Using the entries that follow, write out the line containing "1.71 | 1.29 |", the line containing "### What to carry to other kernels", and every line between them, exactly and nothing else.

▶ Entries supplied
• • • • •
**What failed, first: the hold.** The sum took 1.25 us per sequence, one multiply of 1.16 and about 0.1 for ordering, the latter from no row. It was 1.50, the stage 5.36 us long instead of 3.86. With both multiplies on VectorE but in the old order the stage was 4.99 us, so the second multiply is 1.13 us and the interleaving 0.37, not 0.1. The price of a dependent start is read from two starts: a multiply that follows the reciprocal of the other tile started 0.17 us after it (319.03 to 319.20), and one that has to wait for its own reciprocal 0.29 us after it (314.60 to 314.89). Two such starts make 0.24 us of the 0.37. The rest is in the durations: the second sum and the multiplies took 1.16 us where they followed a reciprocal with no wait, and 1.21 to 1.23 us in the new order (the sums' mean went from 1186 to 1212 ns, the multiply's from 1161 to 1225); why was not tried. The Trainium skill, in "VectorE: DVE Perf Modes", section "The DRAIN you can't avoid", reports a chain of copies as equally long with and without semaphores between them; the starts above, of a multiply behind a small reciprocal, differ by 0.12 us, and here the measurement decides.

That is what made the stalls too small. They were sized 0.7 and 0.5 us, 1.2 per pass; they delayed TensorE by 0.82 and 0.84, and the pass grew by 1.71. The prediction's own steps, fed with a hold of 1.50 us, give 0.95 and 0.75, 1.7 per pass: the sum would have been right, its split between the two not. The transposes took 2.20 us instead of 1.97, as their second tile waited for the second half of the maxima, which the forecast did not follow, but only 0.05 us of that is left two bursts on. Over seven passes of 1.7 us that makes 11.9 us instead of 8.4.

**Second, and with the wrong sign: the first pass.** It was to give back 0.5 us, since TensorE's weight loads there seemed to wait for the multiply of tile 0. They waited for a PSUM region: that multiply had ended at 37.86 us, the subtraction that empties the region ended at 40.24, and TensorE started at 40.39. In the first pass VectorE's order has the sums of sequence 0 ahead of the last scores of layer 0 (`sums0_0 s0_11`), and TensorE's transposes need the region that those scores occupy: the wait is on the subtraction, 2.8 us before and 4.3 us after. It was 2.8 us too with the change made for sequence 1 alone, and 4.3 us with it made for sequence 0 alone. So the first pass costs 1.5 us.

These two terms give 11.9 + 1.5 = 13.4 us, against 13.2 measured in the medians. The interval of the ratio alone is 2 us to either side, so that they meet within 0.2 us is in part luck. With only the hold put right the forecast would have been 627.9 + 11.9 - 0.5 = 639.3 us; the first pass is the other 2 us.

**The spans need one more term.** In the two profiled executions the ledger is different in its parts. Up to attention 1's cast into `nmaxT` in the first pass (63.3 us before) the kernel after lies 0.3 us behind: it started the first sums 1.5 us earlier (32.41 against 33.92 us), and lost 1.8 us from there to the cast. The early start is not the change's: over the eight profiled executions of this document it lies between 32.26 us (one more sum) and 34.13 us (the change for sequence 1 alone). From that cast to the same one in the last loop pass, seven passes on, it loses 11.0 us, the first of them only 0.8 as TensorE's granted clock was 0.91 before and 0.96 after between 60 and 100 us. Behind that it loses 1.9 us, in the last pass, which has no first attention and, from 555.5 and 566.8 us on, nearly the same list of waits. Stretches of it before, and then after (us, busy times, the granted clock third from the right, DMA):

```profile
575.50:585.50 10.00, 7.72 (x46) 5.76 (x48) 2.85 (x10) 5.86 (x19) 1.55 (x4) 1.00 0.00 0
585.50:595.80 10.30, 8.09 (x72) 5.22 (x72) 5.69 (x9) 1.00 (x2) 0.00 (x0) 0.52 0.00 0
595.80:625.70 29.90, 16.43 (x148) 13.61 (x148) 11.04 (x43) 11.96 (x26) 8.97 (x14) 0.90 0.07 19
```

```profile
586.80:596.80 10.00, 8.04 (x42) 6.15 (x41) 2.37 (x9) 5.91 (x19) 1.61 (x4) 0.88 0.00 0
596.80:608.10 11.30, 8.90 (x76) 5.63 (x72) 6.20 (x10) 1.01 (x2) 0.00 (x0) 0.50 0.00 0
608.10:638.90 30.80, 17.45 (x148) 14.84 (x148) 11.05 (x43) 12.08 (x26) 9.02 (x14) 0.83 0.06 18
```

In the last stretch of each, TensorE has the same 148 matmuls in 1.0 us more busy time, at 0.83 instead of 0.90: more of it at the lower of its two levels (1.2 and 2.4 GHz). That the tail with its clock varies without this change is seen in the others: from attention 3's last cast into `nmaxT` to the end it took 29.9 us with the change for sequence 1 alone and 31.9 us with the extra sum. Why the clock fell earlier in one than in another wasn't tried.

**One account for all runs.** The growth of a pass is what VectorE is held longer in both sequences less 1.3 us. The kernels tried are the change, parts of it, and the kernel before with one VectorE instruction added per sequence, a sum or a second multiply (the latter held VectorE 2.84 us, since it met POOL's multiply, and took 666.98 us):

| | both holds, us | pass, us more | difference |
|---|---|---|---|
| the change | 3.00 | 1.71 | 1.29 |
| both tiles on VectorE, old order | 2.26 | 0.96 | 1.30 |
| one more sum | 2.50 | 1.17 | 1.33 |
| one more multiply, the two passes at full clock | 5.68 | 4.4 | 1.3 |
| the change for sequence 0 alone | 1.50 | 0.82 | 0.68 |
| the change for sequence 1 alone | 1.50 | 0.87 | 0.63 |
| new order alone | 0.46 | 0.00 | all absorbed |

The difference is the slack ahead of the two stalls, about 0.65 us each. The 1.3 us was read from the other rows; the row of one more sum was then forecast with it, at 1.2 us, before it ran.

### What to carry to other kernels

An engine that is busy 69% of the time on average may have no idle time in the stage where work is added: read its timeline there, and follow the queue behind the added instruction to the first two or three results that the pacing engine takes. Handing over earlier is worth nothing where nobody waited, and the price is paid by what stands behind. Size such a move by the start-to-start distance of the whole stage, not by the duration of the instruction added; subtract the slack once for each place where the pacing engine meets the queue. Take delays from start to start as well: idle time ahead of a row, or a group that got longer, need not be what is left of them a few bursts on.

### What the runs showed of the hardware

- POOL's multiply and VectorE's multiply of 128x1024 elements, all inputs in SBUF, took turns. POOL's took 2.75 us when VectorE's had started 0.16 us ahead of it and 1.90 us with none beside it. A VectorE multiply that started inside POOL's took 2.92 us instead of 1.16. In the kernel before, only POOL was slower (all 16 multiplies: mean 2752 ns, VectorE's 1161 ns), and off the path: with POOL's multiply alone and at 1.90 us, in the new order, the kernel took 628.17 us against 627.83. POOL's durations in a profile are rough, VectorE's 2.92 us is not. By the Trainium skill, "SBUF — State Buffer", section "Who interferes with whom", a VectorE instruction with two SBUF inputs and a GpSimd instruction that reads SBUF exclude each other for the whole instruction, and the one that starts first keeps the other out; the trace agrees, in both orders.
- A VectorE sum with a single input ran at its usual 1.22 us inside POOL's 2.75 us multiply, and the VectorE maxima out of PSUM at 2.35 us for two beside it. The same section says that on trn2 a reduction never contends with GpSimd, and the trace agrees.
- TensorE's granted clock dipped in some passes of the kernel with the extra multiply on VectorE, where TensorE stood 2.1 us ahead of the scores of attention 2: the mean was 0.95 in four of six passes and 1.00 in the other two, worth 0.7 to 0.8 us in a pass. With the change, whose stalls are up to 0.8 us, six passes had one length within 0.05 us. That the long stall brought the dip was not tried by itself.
• • • • •
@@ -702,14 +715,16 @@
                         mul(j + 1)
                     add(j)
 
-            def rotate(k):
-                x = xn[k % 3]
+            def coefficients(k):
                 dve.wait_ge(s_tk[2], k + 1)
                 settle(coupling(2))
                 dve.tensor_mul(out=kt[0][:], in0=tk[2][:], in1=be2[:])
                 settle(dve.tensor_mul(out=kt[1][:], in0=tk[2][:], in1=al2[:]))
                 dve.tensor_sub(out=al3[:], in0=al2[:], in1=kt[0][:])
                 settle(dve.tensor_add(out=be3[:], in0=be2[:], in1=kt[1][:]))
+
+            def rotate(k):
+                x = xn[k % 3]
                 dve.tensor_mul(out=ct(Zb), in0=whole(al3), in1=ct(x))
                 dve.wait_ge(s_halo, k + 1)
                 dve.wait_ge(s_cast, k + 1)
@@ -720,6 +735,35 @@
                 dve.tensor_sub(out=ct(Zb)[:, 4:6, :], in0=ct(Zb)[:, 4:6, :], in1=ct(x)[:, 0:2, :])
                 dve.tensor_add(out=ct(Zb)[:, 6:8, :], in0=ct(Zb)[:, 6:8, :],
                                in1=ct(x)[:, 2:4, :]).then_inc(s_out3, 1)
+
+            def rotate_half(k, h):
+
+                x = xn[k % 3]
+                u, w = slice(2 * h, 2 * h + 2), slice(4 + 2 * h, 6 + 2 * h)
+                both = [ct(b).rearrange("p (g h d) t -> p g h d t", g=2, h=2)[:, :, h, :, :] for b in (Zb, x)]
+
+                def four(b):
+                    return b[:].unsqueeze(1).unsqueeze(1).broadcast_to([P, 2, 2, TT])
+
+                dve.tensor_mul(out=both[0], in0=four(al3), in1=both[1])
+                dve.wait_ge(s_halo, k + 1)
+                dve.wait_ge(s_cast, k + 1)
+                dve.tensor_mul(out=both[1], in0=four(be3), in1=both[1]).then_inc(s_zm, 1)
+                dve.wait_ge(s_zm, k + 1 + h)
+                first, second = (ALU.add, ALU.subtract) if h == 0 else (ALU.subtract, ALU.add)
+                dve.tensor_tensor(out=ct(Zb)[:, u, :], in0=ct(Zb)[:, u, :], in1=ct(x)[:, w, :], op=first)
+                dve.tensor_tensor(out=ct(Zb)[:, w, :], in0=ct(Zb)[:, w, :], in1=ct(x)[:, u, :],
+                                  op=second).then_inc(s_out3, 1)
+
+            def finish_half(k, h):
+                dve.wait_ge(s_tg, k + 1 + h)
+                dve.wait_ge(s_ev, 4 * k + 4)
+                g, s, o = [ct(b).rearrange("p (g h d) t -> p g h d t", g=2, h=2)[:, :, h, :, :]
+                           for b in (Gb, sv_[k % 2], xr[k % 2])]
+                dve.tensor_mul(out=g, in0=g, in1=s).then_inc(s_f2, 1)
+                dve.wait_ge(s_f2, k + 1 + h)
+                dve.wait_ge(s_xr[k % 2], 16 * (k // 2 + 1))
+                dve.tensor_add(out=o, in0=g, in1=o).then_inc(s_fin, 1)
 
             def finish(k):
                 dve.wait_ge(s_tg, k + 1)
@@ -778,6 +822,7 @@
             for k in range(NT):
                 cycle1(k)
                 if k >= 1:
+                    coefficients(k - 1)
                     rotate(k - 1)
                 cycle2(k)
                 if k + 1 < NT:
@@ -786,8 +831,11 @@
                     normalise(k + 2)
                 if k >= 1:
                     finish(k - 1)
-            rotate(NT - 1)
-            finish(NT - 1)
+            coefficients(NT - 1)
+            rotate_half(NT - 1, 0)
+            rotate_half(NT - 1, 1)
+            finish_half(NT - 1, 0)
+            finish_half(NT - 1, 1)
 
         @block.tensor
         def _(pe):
• • • • •
▶ Response box
| the change | 3.00 | 1.71 | 1.29 |
| both tiles on VectorE, old order | 2.26 | 0.96 | 1.30 |
| one more sum | 2.50 | 1.17 | 1.33 |
| one more multiply, the two passes at full clock | 5.68 | 4.4 | 1.3 |
| the change for sequence 0 alone | 1.50 | 0.82 | 0.68 |
| the change for sequence 1 alone | 1.50 | 0.87 | 0.63 |
| new order alone | 0.46 | 0.00 | all absorbed |

The difference is the slack ahead of the two stalls, about 0.65 us each. The 1.3 us was read from the other rows; the row of one more sum was then forecast with it, at 1.2 us, before it ran.

### What to carry to other kernels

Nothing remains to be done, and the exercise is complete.